= EXERCISE AIM =
Where does the word "pool" show up in the data? Please find each such line and copy it.

= EXTRACTED RECORDS =
● ● ● ●
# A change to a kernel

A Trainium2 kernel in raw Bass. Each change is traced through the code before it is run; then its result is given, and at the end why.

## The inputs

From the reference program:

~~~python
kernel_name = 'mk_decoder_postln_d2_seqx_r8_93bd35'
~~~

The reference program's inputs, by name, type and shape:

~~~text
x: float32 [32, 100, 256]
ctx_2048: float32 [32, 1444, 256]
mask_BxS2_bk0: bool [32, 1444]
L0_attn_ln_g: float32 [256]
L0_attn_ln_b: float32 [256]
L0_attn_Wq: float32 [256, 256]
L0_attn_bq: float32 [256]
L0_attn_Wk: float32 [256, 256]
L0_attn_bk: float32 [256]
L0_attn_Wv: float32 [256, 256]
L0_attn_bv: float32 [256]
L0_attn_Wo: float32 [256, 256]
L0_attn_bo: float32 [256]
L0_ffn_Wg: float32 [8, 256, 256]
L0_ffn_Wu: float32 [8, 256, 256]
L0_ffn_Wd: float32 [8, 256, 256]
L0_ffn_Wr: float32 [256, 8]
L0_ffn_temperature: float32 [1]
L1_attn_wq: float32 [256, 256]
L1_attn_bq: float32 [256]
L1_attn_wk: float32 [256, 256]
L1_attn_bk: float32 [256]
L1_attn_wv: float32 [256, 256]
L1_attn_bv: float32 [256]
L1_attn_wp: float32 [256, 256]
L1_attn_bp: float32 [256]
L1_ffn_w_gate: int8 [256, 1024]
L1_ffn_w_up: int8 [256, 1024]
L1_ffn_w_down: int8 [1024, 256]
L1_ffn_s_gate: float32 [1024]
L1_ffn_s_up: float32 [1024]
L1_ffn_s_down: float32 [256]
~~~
● ● ● ●
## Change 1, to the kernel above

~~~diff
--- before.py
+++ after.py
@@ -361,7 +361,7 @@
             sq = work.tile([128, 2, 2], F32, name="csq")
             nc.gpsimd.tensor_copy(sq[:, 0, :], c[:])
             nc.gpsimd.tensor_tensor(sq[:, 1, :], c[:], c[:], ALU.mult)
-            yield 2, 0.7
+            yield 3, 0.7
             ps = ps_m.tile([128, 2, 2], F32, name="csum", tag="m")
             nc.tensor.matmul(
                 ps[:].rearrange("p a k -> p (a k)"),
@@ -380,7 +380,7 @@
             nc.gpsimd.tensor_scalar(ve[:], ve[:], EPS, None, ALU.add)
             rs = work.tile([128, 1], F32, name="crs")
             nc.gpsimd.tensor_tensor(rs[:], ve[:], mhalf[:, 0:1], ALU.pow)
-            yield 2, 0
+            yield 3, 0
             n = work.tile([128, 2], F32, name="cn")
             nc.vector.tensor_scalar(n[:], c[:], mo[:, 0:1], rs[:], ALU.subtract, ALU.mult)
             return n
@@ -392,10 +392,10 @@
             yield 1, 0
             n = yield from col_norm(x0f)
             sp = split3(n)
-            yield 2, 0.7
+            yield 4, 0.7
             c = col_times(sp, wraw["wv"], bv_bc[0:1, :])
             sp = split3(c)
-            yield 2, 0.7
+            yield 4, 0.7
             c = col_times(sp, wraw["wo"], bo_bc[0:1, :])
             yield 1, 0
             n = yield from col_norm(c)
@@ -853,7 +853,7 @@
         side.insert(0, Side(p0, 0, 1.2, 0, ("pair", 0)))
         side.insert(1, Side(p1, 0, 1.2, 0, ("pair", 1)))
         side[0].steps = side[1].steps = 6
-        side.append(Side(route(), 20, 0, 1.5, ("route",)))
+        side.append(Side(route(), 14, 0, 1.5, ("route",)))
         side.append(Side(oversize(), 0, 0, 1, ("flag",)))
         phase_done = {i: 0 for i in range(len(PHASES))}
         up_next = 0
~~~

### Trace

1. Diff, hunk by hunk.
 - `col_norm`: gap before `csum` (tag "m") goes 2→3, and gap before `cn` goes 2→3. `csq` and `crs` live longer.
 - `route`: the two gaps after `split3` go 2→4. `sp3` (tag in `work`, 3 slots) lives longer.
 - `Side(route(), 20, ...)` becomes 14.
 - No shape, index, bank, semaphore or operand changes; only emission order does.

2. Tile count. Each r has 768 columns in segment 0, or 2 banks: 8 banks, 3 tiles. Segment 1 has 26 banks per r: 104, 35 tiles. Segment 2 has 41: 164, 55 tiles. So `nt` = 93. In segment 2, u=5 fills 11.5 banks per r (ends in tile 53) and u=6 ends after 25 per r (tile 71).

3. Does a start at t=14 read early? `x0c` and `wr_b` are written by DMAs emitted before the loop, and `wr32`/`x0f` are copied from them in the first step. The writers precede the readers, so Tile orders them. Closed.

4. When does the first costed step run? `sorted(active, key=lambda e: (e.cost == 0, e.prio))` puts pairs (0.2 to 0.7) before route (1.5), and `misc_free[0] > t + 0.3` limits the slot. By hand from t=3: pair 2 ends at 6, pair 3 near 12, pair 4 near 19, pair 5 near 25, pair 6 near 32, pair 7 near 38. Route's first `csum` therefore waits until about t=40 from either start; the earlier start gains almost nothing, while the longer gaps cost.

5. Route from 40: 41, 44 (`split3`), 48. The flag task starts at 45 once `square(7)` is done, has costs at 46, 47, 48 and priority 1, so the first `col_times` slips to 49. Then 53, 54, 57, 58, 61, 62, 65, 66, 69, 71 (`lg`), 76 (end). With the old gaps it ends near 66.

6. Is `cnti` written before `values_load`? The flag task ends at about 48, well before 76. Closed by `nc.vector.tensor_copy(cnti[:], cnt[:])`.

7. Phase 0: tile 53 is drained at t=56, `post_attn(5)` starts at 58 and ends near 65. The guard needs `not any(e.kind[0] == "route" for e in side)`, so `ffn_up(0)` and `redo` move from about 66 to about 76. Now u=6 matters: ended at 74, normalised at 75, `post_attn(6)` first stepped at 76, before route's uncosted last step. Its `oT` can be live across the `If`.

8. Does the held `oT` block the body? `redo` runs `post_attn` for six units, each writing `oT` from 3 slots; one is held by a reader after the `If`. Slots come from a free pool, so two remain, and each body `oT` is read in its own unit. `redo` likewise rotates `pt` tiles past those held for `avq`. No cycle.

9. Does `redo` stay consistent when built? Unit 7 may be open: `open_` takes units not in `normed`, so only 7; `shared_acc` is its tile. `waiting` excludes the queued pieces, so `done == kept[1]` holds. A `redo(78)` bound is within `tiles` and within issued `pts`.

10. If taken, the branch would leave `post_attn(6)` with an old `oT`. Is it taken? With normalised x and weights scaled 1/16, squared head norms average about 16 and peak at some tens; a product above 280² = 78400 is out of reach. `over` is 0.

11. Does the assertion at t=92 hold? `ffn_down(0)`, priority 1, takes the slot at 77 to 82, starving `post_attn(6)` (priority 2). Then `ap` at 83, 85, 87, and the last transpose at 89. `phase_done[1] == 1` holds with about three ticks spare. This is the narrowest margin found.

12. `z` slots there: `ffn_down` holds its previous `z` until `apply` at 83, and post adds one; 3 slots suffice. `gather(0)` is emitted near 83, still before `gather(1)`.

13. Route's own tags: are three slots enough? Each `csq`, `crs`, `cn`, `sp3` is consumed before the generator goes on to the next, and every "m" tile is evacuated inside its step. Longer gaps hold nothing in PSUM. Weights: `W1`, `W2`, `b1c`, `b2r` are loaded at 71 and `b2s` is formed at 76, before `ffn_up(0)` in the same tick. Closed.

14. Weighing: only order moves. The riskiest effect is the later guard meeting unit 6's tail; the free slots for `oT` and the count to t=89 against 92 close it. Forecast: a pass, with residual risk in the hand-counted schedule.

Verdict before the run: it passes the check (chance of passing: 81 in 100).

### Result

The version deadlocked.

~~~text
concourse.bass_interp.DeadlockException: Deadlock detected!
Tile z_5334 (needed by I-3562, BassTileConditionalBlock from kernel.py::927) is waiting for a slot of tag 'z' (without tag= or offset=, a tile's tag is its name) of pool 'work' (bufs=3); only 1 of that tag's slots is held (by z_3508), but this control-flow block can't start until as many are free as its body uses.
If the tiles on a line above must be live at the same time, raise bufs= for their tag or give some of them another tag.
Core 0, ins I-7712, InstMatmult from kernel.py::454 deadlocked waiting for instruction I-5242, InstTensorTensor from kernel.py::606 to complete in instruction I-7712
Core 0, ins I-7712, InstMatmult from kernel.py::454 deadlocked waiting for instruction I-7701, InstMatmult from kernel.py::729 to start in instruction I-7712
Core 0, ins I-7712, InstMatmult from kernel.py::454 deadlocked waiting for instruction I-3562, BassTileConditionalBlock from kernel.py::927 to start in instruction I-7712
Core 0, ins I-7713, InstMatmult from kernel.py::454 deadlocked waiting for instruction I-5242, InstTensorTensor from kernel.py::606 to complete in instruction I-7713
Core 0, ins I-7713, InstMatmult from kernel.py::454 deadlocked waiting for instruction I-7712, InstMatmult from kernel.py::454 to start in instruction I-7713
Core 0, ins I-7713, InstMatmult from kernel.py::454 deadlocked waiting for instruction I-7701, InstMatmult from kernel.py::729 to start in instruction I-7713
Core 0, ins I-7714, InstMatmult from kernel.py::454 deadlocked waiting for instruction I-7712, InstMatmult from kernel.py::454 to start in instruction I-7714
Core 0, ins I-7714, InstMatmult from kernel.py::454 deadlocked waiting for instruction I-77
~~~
● ● ● ●
= EXERCISE SOLUTION =
8. Does the held `oT` block the body? `redo` runs `post_attn` for six units, each writing `oT` from 3 slots; one is held by a reader after the `If`. Slots come from a free pool, so two remain, and each body `oT` is read in its own unit. `redo` likewise rotates `pt` tiles past those held for `avq`. No cycle.
Tile z_5334 (needed by I-3562, BassTileConditionalBlock from kernel.py::927) is waiting for a slot of tag 'z' (without tag= or offset=, a tile's tag is its name) of pool 'work' (bufs=3); only 1 of that tag's slots is held (by z_3508), but this control-flow block can't start until as many are free as its body uses.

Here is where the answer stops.